THE RULEBREAKER
With traction and on-track speed to die for, the Super Touring A4 couldn’t last
YOU HAVE TO hand it to Audi Sport, they’re nothing if not persistent. Wherever they’ve roamed with quattro all-wheel drive tucked up their sleeve, upsetting the status quo, winning comfortably and breaking rivals’ hearts, more often than not they’ve then been banned. It’s happened time and again but fortunately the world has quite a few race series, so Audi just keeps moving on: arrive, win, get banned, repeat.
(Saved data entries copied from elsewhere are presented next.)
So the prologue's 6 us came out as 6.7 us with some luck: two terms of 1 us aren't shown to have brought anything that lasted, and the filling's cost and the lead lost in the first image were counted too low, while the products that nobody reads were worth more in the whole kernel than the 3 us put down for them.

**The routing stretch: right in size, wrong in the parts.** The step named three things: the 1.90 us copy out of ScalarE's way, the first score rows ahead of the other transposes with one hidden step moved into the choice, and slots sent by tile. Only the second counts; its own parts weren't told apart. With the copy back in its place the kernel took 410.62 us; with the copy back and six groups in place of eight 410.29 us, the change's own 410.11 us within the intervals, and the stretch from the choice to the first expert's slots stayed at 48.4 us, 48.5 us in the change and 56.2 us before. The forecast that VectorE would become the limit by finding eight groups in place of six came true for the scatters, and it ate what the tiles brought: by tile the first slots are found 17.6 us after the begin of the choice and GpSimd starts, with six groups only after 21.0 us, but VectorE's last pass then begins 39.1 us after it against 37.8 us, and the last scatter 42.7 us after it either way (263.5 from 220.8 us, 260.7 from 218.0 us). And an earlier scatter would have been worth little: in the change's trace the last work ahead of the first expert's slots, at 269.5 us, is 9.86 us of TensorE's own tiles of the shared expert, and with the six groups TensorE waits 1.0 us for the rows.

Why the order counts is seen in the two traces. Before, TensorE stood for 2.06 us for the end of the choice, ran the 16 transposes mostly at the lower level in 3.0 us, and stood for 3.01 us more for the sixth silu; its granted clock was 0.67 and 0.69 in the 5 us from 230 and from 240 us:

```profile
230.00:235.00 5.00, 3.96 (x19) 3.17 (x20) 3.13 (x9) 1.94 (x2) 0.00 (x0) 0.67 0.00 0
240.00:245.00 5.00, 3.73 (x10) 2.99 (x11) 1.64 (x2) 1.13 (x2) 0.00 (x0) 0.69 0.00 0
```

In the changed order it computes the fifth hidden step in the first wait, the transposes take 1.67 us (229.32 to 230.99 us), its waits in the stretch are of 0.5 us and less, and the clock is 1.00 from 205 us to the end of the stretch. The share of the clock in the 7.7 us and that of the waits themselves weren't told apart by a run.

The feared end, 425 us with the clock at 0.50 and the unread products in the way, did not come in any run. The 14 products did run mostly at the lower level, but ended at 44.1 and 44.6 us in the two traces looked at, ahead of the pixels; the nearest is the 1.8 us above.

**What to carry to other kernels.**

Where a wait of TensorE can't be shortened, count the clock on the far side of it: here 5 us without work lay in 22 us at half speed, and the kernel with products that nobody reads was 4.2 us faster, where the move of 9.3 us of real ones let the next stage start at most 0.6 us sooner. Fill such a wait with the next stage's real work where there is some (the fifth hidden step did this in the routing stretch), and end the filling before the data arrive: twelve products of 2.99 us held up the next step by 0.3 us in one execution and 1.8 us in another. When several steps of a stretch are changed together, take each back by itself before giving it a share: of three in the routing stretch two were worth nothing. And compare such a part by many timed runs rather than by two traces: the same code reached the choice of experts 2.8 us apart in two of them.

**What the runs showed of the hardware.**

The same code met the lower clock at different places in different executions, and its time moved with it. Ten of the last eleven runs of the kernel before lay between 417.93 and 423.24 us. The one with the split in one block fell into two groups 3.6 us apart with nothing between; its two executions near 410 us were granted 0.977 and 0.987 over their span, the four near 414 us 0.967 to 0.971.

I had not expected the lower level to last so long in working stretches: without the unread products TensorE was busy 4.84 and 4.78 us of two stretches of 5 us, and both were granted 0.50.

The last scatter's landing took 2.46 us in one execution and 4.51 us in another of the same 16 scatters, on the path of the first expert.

In the mid-’90s, Super Touring was enjoying a halcyon age of big investment, terrestrial television coverage, pantomime-villain drivers, spectacular on-track action and huge interest. Into this maelstrom of rear-drive BMWs and a phalanx of unlikely front-wheel-drive rivals, including Primeras, Vectras, Lagunas and Mondeos, strode Audi and its all-wheel-drive Super Touring A4 for the 1996 season. Low-slung on 19inch forged OZ rims and resplendent in a stunning works livery of giant red rings on German Racing Silver, the normally blobby B5 A4 bodyshell had a visual menace in Super Touring specification that was, it would transpire, entirely appropriate – the thing was a weapon.
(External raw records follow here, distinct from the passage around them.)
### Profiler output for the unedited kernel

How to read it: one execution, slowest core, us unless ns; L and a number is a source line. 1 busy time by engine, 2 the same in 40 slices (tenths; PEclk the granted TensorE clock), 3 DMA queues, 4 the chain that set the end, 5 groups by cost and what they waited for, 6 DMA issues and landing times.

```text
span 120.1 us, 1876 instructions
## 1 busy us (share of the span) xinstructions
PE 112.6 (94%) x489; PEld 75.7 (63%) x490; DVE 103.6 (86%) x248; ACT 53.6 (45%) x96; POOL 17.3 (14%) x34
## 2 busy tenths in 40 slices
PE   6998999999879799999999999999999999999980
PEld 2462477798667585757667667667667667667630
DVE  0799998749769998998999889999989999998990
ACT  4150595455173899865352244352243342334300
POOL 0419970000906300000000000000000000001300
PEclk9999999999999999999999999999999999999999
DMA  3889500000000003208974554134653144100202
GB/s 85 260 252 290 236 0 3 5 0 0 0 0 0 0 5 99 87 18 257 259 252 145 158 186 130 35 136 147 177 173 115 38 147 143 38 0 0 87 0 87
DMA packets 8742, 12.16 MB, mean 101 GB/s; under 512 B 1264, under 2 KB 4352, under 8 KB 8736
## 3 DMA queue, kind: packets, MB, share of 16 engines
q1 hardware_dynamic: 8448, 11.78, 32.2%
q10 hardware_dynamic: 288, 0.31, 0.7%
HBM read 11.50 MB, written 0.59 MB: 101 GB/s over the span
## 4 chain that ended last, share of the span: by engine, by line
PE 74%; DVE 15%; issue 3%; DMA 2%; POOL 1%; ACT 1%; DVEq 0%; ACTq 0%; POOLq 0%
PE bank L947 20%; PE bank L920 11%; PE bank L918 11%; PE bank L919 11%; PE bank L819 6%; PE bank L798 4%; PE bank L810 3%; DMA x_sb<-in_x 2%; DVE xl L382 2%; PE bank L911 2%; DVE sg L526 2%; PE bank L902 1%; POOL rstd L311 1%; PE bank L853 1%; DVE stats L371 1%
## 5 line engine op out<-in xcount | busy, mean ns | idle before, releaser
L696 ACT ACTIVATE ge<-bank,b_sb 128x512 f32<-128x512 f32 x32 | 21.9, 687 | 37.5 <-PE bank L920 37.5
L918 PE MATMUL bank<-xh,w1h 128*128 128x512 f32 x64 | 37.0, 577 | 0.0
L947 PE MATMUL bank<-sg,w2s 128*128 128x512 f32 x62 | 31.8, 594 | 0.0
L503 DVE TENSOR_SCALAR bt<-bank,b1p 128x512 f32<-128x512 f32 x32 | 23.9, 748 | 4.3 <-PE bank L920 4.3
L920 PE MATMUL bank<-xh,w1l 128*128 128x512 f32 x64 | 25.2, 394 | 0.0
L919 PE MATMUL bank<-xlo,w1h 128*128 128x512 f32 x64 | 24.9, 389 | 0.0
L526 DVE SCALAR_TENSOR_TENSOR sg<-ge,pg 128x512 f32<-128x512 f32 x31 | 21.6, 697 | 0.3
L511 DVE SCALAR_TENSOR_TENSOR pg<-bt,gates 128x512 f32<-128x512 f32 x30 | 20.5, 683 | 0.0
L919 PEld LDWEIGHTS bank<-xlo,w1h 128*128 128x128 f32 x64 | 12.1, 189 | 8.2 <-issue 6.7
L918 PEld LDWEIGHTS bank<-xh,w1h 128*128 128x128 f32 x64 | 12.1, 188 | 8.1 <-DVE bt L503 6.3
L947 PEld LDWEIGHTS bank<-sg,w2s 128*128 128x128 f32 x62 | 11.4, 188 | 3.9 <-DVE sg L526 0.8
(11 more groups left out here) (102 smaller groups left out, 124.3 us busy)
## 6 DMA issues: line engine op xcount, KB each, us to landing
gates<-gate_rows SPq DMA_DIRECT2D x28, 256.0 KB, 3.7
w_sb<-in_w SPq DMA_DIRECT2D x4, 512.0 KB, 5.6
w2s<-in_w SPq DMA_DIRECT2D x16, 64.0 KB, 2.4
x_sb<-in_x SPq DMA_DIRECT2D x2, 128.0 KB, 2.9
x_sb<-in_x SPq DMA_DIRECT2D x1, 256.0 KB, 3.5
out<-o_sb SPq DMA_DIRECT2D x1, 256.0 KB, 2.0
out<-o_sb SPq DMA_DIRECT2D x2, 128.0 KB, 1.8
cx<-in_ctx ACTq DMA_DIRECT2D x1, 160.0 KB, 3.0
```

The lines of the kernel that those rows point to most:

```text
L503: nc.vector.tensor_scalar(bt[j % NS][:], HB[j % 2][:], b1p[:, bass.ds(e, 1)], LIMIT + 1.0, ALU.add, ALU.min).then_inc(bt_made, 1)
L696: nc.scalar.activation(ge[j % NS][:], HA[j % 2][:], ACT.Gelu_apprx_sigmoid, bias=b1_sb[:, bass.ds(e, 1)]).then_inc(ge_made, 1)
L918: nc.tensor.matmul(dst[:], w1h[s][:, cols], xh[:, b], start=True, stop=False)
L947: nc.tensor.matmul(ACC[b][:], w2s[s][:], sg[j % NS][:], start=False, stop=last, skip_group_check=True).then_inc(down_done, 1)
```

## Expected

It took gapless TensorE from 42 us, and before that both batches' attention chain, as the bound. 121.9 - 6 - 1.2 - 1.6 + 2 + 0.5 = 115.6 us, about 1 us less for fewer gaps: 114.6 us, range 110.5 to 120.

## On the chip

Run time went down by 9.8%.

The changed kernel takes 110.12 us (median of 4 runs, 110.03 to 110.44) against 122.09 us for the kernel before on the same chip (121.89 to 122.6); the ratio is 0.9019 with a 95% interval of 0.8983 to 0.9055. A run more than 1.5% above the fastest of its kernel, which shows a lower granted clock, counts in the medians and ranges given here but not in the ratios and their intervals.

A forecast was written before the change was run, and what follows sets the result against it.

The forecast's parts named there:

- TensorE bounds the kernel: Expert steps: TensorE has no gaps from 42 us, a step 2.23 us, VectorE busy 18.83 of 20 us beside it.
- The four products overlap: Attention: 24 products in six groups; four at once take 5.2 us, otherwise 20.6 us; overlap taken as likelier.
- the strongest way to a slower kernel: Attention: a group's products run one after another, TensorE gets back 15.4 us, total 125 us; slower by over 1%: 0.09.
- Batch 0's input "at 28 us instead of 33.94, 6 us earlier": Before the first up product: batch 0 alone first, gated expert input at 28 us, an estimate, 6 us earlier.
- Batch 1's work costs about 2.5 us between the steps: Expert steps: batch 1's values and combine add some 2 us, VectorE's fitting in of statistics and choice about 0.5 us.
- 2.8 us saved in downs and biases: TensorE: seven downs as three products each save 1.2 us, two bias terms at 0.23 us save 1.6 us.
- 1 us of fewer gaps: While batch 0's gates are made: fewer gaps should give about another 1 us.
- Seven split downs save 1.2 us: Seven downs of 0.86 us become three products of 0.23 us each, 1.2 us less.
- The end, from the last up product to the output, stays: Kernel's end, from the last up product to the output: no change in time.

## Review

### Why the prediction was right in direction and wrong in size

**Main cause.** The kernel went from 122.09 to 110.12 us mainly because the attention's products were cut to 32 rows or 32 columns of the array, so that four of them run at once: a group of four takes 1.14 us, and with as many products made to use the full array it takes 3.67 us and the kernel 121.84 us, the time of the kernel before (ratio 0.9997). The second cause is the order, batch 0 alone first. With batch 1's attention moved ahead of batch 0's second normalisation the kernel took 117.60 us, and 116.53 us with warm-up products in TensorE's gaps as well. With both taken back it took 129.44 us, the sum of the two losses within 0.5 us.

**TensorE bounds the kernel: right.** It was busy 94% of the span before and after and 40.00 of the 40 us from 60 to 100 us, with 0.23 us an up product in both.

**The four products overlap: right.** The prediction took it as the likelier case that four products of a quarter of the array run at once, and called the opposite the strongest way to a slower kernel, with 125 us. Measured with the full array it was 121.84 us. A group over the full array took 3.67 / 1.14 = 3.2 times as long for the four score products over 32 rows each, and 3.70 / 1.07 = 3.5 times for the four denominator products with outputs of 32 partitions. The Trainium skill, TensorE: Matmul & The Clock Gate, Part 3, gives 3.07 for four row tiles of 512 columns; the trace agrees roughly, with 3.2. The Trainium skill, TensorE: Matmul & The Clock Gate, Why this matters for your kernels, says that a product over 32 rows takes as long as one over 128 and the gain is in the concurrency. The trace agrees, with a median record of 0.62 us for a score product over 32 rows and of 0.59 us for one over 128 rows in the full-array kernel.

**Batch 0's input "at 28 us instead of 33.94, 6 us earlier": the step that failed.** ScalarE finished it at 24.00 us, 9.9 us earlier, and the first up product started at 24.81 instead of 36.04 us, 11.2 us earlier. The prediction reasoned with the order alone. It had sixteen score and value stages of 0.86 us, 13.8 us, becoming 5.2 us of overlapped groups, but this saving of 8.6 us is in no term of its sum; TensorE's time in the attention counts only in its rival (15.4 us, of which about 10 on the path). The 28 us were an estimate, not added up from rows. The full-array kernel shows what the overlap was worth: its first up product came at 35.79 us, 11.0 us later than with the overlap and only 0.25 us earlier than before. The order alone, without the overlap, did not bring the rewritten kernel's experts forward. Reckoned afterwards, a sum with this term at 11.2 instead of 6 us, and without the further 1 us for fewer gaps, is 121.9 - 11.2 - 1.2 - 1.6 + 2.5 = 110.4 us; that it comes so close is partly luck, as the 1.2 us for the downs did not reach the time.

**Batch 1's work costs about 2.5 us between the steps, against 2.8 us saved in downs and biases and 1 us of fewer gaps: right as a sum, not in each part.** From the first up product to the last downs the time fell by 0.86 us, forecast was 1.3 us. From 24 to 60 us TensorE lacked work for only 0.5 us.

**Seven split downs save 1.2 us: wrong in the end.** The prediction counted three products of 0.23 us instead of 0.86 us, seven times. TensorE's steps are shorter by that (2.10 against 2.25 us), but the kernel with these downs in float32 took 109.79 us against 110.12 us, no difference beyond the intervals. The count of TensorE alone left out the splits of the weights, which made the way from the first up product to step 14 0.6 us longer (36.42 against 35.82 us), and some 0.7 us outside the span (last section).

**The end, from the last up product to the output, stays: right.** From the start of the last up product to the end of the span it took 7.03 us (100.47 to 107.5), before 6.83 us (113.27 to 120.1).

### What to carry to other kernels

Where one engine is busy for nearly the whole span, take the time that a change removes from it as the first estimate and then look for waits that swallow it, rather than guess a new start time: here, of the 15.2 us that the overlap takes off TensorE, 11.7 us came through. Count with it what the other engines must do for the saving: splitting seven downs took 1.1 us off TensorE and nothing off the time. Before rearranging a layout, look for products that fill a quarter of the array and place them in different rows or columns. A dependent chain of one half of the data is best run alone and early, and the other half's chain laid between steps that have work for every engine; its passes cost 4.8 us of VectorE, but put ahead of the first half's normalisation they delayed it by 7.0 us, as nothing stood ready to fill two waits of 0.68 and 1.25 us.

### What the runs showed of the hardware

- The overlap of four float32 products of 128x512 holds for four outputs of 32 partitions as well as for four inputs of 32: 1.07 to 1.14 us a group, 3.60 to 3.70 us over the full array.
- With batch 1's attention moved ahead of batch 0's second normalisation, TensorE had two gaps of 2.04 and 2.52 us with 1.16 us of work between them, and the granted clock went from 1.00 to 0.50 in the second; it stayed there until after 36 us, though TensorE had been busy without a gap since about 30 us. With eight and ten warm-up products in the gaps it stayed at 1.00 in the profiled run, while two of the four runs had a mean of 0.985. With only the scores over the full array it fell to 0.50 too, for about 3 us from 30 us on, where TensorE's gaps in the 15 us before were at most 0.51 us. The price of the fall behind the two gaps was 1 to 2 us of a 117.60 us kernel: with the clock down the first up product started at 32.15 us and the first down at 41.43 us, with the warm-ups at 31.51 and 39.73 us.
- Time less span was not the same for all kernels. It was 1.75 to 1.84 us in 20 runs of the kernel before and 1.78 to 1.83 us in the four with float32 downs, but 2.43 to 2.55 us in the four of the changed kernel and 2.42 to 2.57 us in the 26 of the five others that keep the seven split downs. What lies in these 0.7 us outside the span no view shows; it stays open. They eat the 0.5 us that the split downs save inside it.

Rivals in the 1996 BTCC series didn’t have to look hard for ominous omens. Audi’s Touring Car Terminator Frank Biela won both races of the opening round and went on to record a string of 20 podium finishes across 26 races to bag the title. So complete a racer was the A4 Super Touring – and so unequivocal its on-track advantage – that Audi won every single one of the seven national championships it entered that year.
The BTCC protests from rival teams resulted in a weight penalty towards the end of 1996, and a still more debilitating one for ’97, a handicap that left Biela defending his title with both arms tied behind his back. He nearly managed it nonetheless, finishing the year in second. An outright ban was issued for ’98 and Audi packed its bags. Again.